The Article analyzes government research from an innovation-law perspective by outlining the basic institutional design of government research and, using case studies of the National Institutes of Health Intramural Research Program and Lawrence Livermore National Laboratory, shows how it works in practice.
Traficonte identifies a particular niche in which government research has clear comparative advantages: high-risk, high-reward projects that require massive scale, interdisciplinary collaboration, and long-term funding. He also explores normative justifications for government research beyond efficient knowledge production, including the building of state capacity for developmental policy and a more equitable distribution of the gains from innovation.
By integrating government research into this broader institutional framework, the Article reaffirms the state’s indispensable role in innovation law and policy and reasserts the values that ought to guide its future development.
Professor Todd Berger’s online Trial Practice course was recognized by the Syracuse University Center for Online & Digital Learning at its recent Digital Spotlight event, which celebrated collaboration in online course design and development.
The Trial Practice course, offered to students in Syracuse Law’s JDinteractive hybrid online J.D. program, features lectures on the actual skills used in trial practice followed by demonstrations of the skills in action. For example, students might hear a lecture on impeachment by prior inconsistent statement and then see a demonstration of the classic three-step impeachment process.
“The demonstrations help make abstract descriptions more concrete and help students understand how to perform the skills themselves,” said Berger, director of the College of Law’s Advocacy program.
The demonstrations are conducted by trial team members, following scripts created for the class. The demonstrations feature on-screen indicators identifying the essential components of each skill set as it is performed.
“Empirical research supports the benefits of demonstration as an effective pedagogical tool to enhance student learning,” said Berger. “Or said differently, a picture is worth a thousand words.”

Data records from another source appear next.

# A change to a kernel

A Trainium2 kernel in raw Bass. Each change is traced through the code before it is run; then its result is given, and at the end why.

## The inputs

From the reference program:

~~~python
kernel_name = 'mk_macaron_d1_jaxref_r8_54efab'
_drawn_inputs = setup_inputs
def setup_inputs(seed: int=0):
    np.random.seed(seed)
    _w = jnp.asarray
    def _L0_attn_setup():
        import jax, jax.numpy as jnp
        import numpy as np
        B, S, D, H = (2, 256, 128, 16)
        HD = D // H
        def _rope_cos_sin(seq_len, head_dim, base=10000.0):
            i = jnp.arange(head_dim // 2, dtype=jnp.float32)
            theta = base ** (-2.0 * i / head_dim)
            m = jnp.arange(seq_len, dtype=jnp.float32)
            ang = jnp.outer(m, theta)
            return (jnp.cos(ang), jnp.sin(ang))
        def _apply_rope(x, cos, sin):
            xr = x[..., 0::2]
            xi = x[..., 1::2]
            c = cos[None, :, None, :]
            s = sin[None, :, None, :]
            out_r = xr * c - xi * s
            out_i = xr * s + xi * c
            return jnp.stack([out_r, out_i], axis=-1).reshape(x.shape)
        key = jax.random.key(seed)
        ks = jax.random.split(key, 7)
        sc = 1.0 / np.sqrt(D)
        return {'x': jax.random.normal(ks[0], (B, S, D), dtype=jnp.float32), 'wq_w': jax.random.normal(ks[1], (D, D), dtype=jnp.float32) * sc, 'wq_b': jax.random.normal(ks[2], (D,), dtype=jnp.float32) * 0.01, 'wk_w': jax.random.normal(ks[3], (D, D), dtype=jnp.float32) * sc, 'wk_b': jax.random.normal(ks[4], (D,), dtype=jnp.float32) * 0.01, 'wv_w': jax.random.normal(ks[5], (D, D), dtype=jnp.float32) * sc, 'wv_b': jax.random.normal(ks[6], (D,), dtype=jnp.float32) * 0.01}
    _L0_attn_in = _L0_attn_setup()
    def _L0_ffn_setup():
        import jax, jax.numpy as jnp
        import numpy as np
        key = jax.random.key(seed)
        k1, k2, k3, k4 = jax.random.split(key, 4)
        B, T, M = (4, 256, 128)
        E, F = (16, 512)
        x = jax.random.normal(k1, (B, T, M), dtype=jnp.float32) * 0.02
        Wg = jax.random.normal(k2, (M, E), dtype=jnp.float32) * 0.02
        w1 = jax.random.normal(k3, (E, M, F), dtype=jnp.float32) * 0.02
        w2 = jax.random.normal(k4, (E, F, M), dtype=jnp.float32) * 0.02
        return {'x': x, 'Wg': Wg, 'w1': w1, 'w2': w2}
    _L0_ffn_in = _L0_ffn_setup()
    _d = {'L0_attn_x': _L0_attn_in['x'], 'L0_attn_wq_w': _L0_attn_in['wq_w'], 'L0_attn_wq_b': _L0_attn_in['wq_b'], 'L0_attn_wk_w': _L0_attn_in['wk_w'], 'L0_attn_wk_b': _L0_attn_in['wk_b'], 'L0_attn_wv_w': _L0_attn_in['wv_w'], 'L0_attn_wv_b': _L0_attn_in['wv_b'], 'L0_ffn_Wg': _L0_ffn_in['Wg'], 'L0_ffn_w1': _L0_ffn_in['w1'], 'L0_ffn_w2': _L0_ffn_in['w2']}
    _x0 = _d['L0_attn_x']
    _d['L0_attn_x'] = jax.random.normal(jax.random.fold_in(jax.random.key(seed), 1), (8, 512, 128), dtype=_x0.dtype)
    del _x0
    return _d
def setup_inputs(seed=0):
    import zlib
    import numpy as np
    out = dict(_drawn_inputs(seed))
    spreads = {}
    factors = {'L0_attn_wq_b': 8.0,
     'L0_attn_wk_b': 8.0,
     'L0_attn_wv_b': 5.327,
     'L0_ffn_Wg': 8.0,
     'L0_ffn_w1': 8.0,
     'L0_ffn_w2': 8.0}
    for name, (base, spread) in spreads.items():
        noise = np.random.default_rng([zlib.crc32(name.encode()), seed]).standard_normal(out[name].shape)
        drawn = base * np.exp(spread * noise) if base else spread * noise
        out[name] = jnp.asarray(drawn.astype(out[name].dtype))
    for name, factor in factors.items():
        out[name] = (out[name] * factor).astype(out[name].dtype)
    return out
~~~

A study notes that, “demonstration can benefit verbal recall of instruction sequences through the engagement of visuo-motor processes that provide additional forms of coding to support working memory performance.” Allen RJ, Hill LJB, Eddy LH, Waterman AH, Exploring the effects of demonstration and enactment in facilitating recall of instructions in working memory. Mem Cognit. 2020 Apr;48.
Professor Emeritus William C. Banks discussed the history, original meaning, and Constitutional aspect of the Insurrection Act on the We the People podcast. The Insurrection Act authorizes the president to deploy the U.S. military for domestic law enforcement purposes.